Post concrete / Postcrete
We talked above about ballast or gravel being a traditional way to keep fence posts upright. But these days concrete, a mixture of cement and ballast, is more common. Amazingly concrete has been around since time immemorial and dates back to around 1300 BCE when builders in the Middle East started applying a coating of lime to their clay walls. Postcrete is a readymade type of concrete that is specially designed to set quickly after water is added – it starts going off after a couple of minutes and is usually set within 5-10 minutes.
Where you can’t easily concrete your fence posts into the earth, other methods of support are required. These may be fence spikes (see above) or supports you bolt onto, say, decking or a hard flooring. There is a wide variety available to suit the individual circumstance. Your fence installer will advise what will work best.
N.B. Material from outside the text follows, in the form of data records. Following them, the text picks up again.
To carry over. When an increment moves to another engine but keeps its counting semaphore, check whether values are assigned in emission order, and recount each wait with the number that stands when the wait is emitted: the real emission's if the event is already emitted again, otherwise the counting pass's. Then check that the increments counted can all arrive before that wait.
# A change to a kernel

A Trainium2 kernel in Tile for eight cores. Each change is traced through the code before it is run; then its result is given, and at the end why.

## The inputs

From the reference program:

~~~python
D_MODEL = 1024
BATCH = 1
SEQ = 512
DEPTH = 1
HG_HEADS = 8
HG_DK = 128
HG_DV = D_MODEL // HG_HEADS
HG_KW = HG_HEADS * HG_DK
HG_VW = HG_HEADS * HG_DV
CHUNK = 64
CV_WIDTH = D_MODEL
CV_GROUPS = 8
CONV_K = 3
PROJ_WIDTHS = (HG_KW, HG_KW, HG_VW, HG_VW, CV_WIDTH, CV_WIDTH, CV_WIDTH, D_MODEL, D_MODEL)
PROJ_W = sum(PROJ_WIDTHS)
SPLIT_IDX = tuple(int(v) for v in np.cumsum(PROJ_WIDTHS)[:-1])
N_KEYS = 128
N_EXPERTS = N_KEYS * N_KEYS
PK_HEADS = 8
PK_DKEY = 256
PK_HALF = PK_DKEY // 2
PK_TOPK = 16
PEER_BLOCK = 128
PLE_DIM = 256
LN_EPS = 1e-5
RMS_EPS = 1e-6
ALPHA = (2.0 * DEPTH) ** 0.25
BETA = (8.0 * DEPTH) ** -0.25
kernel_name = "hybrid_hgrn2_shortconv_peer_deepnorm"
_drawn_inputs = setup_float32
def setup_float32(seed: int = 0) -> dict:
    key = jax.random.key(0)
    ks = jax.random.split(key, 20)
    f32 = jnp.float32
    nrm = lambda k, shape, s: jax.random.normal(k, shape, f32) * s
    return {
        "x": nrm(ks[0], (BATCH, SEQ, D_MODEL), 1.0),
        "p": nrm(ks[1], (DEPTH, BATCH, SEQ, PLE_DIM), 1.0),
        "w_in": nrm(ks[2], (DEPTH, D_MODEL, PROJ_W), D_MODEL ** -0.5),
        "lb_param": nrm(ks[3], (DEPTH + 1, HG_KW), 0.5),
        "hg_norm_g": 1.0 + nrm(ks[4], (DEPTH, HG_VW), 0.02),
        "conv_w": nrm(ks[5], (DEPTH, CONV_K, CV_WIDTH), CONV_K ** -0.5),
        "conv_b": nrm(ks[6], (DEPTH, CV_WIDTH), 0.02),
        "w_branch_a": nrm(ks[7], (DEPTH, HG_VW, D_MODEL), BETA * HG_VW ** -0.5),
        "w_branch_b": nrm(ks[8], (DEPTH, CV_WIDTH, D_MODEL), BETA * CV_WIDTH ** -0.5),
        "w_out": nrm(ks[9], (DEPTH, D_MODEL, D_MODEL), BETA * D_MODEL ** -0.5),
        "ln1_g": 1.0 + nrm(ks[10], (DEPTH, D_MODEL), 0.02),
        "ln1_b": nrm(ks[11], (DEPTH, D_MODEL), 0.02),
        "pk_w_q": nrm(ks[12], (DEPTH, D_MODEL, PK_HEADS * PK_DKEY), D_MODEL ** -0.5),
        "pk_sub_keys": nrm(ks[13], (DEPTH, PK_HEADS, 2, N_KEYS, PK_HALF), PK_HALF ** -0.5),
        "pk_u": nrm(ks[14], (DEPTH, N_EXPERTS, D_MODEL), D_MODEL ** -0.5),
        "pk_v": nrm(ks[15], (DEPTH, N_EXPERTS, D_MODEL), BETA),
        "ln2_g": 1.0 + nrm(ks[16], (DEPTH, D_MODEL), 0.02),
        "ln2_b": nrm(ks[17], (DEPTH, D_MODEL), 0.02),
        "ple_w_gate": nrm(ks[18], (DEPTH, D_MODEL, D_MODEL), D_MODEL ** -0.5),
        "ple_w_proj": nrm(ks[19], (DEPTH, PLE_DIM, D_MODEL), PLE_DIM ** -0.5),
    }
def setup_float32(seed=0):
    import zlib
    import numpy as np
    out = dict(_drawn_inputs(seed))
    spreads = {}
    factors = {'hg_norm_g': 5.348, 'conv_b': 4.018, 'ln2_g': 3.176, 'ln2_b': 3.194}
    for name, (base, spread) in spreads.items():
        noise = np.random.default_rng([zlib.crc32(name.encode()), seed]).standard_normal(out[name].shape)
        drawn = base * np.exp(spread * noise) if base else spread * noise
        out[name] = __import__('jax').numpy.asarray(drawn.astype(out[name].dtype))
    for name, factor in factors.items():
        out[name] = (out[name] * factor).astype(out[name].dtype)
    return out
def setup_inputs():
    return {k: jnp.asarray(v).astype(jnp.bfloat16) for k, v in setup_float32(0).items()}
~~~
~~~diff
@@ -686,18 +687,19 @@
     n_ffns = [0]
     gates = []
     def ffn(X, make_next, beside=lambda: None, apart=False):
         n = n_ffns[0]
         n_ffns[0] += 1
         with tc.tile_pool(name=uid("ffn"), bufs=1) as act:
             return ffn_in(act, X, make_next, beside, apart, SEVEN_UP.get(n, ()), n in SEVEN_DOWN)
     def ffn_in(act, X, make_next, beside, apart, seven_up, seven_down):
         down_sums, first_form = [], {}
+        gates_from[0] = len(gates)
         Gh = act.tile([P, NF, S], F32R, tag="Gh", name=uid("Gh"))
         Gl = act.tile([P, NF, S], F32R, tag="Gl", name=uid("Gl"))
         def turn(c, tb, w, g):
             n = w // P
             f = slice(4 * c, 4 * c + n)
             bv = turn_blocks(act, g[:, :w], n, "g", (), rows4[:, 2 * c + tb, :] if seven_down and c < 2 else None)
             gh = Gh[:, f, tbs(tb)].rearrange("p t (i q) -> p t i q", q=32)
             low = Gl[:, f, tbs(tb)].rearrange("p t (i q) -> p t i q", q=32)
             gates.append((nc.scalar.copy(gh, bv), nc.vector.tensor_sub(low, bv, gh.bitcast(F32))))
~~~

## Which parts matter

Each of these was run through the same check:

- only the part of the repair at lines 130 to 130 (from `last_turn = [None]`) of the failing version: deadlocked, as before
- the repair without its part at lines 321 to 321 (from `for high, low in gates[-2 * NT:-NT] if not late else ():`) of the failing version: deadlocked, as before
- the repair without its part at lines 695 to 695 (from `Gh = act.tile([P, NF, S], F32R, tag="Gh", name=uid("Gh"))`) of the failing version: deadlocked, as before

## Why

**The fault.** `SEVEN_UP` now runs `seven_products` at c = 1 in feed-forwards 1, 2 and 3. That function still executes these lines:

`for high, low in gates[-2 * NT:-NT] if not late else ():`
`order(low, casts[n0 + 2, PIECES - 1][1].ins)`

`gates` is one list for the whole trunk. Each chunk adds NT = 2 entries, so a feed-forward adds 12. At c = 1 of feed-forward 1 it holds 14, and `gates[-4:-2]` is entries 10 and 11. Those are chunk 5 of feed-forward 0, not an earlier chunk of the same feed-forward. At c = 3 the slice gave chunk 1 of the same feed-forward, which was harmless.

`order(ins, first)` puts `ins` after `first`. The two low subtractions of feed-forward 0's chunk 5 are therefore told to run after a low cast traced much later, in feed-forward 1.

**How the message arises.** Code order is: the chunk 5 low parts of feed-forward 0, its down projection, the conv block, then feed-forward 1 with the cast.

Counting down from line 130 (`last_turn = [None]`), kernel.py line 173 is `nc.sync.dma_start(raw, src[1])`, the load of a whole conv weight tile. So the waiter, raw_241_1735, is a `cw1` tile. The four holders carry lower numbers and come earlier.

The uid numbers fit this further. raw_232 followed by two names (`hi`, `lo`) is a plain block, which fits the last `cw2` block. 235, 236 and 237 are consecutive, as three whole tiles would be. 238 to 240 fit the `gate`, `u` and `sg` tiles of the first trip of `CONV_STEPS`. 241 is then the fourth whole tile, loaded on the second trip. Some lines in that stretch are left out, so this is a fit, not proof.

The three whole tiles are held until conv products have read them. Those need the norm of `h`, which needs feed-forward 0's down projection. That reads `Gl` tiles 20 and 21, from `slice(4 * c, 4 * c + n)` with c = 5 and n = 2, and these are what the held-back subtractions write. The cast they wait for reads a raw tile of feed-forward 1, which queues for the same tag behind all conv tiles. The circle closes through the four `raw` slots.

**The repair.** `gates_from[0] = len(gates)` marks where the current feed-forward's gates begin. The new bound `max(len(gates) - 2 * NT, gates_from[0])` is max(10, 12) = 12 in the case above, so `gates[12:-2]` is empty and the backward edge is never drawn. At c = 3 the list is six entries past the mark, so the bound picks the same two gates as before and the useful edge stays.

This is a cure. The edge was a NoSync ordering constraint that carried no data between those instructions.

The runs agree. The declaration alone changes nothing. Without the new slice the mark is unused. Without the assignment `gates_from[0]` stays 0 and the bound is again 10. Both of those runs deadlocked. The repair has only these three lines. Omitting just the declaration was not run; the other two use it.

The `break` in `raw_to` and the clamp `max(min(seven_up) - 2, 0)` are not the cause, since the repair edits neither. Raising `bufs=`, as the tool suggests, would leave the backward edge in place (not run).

Trellis and Trellis Panels
We’re back in medieval times here with the term ‘trellis’ coming from the Old French word for lattice or grating. Trellis panels may be simply vertical and horizontal in format, or they may be constructed ‘en echelon’ as a forty-five-degree lattice. They are rather lightweight for a robust fence but are often used when climbing plants need to be supported – for example along a garden pathway or at the rear of a border. Or they can be attached as an overlay to an existing fence panel or fence posts using a spacer to permit good plant growth. The great thing about trellis panels is that they can be a feature in their own right or add interesting texture and depth to a boundary. Better still they come in a wide variety of shapes and sizes, allowing for some great creative garden design opportunities.